Про папу. Антироман (Никитин) - страница 35

«Наверное, ему писала русская девушка», – подумал я и стал воображать невесть что. Русская девушка из Петербурга, она приехала в прошлом году по обмену и герр Шульце полюбил её. Теперь она вернулась назад и пишет ему смс-ки про носки. Фрау Шульце ничего не знает, она безмятежно преподаёт свою философию, все считают её наркоманкой: длинные перчатки, из-под которых ползут синие вздувшиеся вены, как у культуриста. Фрау Шульце – грустный, тощий, как вобла, человек, голос у неё высокий и унылый, вероятно, лирическое сопрано, такую женщину хочется обнять, утешить и задушить шнурком из сострадания. Теперь она осталась одна.
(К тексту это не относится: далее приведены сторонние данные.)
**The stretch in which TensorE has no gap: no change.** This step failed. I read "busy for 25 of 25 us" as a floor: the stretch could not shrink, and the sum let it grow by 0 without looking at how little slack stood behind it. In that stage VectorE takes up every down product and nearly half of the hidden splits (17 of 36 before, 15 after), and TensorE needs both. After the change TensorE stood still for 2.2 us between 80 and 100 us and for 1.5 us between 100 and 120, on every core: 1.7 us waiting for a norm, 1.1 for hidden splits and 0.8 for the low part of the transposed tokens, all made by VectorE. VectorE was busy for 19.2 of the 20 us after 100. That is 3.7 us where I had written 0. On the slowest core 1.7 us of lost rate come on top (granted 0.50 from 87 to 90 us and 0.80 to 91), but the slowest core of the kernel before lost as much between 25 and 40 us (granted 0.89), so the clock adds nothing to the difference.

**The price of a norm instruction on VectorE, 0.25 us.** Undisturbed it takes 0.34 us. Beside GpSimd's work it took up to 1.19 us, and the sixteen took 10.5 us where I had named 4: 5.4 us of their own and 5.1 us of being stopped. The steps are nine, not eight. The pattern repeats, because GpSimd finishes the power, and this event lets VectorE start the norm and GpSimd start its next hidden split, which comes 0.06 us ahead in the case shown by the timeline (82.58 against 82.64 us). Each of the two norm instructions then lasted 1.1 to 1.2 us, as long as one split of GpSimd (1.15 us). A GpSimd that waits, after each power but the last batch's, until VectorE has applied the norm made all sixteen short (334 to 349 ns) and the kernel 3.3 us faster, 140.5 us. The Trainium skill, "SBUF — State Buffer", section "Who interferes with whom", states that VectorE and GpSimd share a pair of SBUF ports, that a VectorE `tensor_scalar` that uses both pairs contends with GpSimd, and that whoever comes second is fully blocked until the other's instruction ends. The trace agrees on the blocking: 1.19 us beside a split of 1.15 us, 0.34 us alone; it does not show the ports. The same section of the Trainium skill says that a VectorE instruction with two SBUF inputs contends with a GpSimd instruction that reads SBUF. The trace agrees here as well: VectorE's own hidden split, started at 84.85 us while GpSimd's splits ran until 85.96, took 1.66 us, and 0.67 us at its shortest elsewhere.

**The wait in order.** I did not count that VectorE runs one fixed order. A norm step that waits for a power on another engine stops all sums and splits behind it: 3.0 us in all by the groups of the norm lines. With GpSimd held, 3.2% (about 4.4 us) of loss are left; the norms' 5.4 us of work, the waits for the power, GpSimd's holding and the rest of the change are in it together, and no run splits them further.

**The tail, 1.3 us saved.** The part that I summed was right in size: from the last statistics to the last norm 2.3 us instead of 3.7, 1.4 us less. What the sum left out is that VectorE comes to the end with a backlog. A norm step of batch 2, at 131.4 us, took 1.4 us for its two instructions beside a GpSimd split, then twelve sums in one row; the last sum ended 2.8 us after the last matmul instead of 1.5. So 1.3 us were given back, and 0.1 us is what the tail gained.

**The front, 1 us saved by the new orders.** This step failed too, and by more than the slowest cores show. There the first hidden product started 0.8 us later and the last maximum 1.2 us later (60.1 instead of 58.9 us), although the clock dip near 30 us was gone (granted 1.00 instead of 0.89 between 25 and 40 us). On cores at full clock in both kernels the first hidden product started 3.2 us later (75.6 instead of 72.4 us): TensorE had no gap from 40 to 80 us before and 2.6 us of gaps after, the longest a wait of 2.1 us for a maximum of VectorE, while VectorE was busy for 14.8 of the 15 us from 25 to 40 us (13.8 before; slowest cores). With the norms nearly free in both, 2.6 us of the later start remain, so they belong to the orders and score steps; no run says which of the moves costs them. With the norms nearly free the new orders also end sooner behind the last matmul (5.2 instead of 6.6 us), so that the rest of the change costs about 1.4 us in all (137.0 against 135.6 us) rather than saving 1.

Я ничего не знаю ни про какую русскую девушку, но представим, вот она приезжает, у них с герром Шульце короткий флирт, она позволяет себя поцеловать, отбывает, лихорадочная переписка, он готов развестись и зовёт её замуж, русская девушка Тася, Анастасия, острые лопатки, нос-картошкой, мама – актриса, папа – известный режиссёр, Тася не хочет быть «русской женой», киндер-кюхе-кирхе, но она привязывается к трогательным эпистолам герра Шульце: он рассказывает о математике так, словно речь идёт о музыке, а в остальном мучительно краток, например: «Много и бесплодно думал о тебе». Однажды она пишет ему – я не знаю ничего, но допустим:

«Сегодня представляла, что ты меня аккуратно выцеловываешь всю, так задумчиво и методично, словно решаешь уравнение третьей степени, и постепенно я начинаю учащённо и шумно дышать, слегка подрагивать и пахнуть. Ноздри щекочут мои бока и бёдра. А потом ты меня покусываешь – и губами и зубами, а пальцами гладишь, как лепишь косточки таза, которые торчат. Я скулю тихонечко. Потом мы долго отходим, прежде чем снова начинаем дышать носом. Сейчас главное не шевелиться: стоит мне неосторожно повести бёдрами, и всё начнётся сначала».

Это очень мило, такое переводить на немецкий; полагаю, она потратила на это письмецо много сил и времени, а результат был неуклюж, из каждой фразы торчат артикли и партиципы, можно уколоться, впрочем, я всё это придумал. Через месяц – классика: она приезжает на двое суток в Берлин, герр Шульце тоже устремляется в столицу, у них есть одна ночь, дальше – с глаз долой из сердца вон. Он готов ехать в Россию, бомжевать, но это бред сумасшедшего, прости, милый, возьми себя в руки. Тася щедра к герру Шульце, это первый и последний счастливый день в его жизни, потому что по возвращении он теряет интерес к окружающей действительности, вяло проводит несколько уроков математики и наутро, прочитав смс про носки-бумеранги, распахивает окно на четвёртом этаже, шагает вниз и, как пловец о толщу воды, разбивается о синий теннисный стол. «Нет, его смерть не могла быть настолько опереточной», – решаю я, и выбрасываю всё это из головы.